Digital City has an article listing ten of the creepiest roads in America, reportedly haunted by everything from ghostly children to spectral dogs, Civil War soldiers to star-crossed lovers. Check out the ghostly locales at Unexplained Happenings on America’s Creepiest Roads. I’ve seen some of these dramatized on various tv shows over the years, specifically the one in Texas where the cars roll themselves off the train tracks and tiny, child-sized handprints are found on the powder-coated bumper after the fact.

There is another article on the sidebar, which purports to be about haunted houses. Fair warning: It’s mostly about fun house attractions, although it does cover the Winchester Mystery House in Santa Clara, CA. I’ve been to that, and it is indeed a bizarre place. The rest of the “haunted houses” in the article are tourist attractions, complete with actors and animatronics.

Ghost cams are fun, too. There are scads of them all over the Web. A quick search on Google brought up 140,000 hits. Willard Library in Evansville, Indiana, seems to be capitalizing on their resident ghost, the Grey Lady. They offer ghost tours, and she’s been seen so often she’s considered part of the staff. Luckily, whoever she is, she is not out to do harm. She seems to like to make her presence known, but beyond that folks are left alone to go about their business.

Even a local theater here in the town I live in is purported to be haunted, and was staked out over the summer by a professional ghost hunting team:

IPRG, which itself has allied teams in Idaho, Oregon, Montana and Germany, is recognized by The Atlantic Paranormal Society. TAPS, for fans of events that defy scientific explanation, is the group behind the Ghost Hunters show on the Syfy network.

They got a little bit of weirdness, rapid temperature changes, and some EVPs (electronic voice phenomena). I must head down there sometime to see if I can have my own ghostly encounter. It seems to be a very active ghost, or ghosts.

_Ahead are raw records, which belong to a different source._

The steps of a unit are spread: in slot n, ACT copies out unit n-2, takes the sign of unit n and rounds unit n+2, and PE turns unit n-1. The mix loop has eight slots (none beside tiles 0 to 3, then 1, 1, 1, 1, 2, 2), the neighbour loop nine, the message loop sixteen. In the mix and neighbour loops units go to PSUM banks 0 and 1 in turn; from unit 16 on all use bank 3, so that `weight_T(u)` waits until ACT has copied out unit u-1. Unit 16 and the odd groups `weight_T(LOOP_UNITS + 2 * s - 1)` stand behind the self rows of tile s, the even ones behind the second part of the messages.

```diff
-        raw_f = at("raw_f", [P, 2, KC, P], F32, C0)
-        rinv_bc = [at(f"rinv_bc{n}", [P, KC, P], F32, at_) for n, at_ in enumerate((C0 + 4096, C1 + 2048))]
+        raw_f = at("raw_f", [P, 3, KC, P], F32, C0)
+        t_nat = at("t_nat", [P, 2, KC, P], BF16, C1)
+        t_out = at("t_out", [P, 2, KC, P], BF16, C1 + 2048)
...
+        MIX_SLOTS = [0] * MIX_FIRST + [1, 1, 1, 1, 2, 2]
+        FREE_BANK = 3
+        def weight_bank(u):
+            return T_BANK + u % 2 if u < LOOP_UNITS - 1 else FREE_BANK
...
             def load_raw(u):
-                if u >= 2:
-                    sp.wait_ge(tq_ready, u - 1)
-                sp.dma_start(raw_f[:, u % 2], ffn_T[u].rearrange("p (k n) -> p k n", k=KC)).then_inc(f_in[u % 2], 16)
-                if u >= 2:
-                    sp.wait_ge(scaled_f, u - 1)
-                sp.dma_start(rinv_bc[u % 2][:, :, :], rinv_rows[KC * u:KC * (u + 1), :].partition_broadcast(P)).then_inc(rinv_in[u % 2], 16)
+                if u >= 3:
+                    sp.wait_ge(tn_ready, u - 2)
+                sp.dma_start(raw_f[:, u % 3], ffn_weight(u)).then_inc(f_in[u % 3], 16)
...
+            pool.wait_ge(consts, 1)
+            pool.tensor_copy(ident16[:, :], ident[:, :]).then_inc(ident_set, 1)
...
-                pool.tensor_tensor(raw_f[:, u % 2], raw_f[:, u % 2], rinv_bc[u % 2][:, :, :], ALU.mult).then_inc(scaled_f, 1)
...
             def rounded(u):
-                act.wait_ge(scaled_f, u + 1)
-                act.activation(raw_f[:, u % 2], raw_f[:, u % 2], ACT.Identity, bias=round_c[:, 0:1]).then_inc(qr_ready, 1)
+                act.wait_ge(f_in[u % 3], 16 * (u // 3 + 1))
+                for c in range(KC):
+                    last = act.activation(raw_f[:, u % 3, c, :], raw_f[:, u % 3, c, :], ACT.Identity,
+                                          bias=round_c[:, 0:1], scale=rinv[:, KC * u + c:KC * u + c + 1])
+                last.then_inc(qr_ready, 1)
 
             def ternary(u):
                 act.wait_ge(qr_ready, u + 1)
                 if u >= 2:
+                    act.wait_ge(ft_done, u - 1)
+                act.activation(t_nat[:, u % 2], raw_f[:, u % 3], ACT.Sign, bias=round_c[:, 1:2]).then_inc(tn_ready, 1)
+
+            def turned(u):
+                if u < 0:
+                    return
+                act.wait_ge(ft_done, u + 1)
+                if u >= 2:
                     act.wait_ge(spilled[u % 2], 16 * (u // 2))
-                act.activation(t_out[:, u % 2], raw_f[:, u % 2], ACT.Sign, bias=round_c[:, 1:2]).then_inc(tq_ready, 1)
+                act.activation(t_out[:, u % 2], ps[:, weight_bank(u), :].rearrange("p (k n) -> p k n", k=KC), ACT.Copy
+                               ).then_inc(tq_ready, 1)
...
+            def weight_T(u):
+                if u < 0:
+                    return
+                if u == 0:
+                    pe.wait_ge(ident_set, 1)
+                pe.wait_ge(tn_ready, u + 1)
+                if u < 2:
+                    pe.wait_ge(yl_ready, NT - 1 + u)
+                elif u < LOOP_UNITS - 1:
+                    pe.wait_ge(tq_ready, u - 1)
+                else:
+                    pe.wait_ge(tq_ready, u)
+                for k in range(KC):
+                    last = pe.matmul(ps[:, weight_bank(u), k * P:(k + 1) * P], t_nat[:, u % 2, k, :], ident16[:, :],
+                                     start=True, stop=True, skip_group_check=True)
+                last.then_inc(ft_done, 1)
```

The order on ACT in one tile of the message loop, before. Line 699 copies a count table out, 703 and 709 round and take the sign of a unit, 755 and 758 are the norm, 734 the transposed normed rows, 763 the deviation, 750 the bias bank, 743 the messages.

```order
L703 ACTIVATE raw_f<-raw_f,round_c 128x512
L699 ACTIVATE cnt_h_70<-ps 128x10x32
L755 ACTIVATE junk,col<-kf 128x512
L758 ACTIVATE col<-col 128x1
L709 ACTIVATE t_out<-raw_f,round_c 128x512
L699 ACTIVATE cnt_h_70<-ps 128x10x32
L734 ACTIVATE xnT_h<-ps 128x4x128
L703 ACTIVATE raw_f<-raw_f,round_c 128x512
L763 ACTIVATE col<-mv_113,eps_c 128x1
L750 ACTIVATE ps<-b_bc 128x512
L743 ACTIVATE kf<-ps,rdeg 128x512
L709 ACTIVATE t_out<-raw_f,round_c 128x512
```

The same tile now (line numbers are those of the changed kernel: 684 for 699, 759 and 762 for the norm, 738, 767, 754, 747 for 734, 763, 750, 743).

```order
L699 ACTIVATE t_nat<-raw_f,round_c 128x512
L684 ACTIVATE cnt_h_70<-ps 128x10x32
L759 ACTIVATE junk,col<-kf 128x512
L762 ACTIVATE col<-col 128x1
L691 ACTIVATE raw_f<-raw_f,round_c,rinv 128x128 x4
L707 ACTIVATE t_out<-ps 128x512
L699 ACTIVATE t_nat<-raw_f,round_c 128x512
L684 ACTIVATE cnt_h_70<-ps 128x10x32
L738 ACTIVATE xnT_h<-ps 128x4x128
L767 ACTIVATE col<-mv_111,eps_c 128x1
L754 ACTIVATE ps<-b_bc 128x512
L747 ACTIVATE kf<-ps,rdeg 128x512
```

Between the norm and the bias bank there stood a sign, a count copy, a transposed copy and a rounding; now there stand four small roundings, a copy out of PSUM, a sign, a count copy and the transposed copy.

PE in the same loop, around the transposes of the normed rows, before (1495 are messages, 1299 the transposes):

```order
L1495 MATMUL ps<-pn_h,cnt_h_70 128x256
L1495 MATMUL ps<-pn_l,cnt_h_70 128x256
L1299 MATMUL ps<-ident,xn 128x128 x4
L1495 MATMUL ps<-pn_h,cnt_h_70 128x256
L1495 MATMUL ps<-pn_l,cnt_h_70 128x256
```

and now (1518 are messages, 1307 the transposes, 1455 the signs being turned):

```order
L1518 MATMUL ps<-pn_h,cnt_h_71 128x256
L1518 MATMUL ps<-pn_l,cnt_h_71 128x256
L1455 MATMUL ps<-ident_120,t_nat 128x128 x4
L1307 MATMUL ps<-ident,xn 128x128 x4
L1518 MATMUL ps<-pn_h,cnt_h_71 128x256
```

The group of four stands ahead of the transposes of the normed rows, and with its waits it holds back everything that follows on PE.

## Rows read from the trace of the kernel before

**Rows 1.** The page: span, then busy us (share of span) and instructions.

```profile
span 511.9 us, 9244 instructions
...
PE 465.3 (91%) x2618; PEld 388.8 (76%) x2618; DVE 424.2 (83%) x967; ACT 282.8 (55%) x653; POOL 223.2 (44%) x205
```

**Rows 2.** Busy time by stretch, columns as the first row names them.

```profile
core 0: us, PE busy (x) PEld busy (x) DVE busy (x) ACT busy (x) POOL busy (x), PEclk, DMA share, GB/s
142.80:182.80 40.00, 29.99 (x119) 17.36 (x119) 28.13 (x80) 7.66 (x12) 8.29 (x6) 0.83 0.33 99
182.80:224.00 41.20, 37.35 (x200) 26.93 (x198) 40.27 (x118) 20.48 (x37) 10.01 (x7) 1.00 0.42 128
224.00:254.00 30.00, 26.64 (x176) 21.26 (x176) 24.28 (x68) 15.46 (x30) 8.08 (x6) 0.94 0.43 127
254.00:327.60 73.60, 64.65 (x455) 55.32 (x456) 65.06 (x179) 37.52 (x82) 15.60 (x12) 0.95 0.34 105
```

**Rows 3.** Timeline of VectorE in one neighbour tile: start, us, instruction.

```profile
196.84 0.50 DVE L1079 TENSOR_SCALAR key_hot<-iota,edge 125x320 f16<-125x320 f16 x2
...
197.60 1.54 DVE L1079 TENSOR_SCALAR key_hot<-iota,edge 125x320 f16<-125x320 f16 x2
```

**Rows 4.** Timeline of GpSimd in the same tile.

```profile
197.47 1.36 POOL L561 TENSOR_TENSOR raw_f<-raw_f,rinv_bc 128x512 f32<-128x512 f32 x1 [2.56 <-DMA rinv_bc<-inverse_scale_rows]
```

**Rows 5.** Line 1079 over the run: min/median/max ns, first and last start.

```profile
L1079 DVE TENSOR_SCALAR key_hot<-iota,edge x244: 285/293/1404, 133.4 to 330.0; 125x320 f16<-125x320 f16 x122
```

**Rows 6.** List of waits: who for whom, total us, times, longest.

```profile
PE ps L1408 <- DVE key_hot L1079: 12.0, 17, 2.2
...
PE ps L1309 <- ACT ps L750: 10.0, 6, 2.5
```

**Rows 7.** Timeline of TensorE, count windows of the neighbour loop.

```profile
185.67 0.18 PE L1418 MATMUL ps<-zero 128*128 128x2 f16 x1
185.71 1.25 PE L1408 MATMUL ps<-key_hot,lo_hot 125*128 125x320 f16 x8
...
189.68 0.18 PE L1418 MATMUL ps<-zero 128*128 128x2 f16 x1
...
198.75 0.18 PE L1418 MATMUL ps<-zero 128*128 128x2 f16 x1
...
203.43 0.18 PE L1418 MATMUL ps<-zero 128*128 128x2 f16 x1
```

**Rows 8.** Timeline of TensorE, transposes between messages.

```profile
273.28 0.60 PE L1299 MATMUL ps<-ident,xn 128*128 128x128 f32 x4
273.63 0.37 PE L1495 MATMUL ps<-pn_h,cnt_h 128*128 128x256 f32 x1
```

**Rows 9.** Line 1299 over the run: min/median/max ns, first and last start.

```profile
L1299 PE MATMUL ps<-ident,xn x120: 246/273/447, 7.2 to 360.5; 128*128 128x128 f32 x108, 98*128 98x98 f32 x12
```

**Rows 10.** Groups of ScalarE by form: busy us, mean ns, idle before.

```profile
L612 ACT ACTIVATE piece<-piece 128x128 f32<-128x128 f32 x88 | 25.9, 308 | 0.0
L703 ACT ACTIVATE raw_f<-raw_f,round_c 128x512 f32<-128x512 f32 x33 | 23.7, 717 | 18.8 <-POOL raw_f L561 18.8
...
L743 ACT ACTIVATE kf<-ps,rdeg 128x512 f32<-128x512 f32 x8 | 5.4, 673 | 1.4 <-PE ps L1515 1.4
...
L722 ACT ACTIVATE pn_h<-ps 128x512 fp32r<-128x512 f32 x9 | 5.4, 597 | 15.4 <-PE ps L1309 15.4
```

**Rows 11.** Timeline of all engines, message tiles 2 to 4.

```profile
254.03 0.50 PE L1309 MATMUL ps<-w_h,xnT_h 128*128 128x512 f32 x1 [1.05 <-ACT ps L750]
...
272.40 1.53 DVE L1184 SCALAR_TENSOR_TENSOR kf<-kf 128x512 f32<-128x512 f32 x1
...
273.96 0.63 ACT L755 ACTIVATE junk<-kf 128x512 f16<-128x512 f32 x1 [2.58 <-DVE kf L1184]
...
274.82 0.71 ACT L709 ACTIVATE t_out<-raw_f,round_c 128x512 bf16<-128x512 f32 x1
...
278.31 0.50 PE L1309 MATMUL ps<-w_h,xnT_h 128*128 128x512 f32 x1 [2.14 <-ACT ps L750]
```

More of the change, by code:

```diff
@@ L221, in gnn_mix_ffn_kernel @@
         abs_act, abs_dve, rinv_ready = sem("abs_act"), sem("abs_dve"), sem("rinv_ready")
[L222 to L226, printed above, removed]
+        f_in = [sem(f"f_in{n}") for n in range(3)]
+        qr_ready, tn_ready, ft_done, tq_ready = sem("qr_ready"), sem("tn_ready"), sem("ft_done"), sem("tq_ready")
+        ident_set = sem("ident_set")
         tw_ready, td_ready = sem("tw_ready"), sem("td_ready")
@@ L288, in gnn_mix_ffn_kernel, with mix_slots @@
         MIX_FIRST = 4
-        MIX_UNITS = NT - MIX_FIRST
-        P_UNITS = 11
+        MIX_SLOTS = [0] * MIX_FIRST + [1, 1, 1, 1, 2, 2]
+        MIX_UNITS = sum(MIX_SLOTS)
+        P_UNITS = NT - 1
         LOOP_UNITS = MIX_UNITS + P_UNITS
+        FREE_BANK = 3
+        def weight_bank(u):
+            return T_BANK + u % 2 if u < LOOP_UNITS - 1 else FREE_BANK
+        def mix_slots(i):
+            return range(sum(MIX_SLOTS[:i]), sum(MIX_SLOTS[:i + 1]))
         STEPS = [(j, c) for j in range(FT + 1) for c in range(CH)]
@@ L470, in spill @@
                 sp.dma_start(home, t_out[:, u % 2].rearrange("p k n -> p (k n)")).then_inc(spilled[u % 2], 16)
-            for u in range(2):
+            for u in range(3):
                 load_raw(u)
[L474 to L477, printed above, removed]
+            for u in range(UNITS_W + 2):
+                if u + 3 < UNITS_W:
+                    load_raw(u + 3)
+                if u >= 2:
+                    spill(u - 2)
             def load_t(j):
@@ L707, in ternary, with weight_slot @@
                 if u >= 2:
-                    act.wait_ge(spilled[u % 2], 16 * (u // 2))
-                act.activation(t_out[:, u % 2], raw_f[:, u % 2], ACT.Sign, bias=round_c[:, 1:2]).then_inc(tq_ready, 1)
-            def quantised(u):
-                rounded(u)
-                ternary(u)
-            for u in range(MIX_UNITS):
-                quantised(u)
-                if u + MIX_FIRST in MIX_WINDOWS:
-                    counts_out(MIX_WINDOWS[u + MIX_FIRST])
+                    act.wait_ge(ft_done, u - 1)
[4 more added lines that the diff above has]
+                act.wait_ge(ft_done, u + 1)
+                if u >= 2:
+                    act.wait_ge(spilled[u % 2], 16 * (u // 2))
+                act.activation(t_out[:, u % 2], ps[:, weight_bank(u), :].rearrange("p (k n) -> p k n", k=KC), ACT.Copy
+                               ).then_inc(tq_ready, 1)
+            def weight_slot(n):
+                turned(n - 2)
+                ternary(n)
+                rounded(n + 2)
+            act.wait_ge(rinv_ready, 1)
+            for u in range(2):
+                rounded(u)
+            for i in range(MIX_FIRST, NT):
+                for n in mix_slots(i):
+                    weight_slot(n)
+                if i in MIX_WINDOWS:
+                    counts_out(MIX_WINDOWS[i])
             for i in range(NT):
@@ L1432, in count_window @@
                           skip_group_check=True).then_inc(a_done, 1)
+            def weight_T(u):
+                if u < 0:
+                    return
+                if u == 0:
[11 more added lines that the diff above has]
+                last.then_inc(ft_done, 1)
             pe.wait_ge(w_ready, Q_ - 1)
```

Other local ghost hangouts are a haunted hall at a local university, and the McMenamins Grand Lodge, both in Forest Grove. McMenamins is a local chain of brewpubs which specialize in buying up interesting properties and converting them to bars and theaters. They serve their only own beers and wines (although full bars offer everything else). I’ve been to the Grand Lodge many times and have yet to have an paranormal encounter, darn the luck.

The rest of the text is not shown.